Minor pedagogical issues with momentum post. #51
Claiming "up to a quadratic speedup" in one sentence and then
"This gift, it seems, doesn't to come at a price. A beautiful free lunch  indeed." s/to come at a price/come at a price. Also I disagree with the argument: in general, keeping all the iterates comes at a huge cost in memory, and if you don't keep them, knowing when to stop is far from easy.
I think there is a mistake in the interactive graph right above "Choosing A
The article introduces a convex quadratic, but doesn't explicitly mentions the connection between that and nonnegative eigenvalues. This could be clarified.

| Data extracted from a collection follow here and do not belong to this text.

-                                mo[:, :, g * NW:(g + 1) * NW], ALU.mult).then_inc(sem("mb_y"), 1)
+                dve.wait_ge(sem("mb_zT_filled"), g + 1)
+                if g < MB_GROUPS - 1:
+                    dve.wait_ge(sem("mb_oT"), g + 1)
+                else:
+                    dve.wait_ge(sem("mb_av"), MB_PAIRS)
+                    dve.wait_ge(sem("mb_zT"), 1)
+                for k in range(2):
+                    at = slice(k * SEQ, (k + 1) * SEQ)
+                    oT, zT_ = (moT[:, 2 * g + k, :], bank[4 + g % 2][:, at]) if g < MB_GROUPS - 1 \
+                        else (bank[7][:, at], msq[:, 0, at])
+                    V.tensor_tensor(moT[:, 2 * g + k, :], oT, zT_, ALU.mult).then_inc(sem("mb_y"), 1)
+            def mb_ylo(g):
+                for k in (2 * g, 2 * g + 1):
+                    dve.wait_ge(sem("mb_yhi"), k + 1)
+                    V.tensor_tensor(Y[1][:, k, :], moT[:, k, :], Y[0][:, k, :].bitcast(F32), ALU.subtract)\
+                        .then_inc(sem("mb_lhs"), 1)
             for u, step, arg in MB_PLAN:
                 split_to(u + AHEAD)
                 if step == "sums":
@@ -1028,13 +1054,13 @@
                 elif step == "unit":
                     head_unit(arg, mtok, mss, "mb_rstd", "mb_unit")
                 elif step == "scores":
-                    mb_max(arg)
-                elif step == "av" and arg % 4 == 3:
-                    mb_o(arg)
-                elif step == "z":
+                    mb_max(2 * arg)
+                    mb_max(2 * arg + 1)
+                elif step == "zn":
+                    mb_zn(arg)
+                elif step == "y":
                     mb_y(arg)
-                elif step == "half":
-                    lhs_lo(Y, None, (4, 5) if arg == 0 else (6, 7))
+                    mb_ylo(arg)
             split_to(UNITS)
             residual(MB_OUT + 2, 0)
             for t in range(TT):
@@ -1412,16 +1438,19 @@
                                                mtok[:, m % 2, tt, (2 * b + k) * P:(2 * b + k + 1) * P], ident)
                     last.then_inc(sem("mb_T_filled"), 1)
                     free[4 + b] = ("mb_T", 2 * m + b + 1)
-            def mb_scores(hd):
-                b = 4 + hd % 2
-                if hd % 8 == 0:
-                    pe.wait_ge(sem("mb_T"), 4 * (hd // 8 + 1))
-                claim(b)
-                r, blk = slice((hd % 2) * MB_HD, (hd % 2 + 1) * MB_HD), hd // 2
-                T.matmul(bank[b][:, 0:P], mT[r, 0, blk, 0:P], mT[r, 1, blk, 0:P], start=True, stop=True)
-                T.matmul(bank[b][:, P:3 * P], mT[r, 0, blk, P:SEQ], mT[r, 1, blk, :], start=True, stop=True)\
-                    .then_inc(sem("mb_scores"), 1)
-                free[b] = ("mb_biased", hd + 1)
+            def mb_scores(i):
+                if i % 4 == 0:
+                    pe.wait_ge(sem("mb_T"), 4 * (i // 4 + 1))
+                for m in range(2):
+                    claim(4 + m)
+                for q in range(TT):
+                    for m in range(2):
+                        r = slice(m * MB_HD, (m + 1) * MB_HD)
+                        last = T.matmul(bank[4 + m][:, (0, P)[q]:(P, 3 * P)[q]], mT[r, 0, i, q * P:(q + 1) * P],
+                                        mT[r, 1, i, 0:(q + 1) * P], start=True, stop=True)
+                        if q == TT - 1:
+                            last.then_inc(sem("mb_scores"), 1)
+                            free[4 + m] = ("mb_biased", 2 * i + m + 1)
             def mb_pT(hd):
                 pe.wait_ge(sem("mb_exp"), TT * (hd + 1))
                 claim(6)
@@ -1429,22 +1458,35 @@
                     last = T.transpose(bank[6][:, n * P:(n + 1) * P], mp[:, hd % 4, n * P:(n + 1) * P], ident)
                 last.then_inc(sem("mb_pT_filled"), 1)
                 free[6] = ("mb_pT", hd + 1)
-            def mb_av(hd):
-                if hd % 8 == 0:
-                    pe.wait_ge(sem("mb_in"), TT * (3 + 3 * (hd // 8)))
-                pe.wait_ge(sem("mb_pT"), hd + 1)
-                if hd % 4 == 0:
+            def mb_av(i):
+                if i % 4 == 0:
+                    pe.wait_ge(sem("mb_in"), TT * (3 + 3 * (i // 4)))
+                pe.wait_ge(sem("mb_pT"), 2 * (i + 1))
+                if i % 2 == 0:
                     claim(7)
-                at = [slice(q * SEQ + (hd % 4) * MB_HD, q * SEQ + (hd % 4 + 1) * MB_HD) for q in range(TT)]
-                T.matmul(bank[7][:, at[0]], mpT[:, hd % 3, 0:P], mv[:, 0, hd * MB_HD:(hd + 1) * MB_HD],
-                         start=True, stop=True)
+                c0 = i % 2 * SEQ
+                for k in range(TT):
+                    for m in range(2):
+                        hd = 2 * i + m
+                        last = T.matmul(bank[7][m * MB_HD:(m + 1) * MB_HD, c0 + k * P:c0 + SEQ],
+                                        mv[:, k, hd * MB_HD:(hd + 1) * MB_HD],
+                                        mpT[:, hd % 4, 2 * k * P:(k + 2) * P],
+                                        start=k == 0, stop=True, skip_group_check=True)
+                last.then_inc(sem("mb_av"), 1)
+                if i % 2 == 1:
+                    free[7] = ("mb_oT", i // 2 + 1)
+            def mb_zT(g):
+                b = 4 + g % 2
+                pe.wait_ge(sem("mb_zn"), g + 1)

The text was updated successfully, but these errors were encountered:
Thanks for the thoughtful feedback! Since this feedback is potentially useful to future readers, I will provide a link to this in the appendix.
Matt Hoffman has noted this too, but I will stand by these statements. A speedup from O(n^2) to O(nlogn) is close enough to quadratic to be similar.
This is a good point. Bear in mind it is not necessary to store all the iterates, just their scores on the held out set to determine where to stop. If you wish to store models, however, even if they are a few "checkpoints", they do come at cost to memory.
The optimal step size is in fact very close to 2. It is hard to hit the optimum by dragging the slider, but if you click on the text above the arrow (or a little circle on the slider), it will snap to that point for you.
This is true, and this discussion should serve as the clarification needed!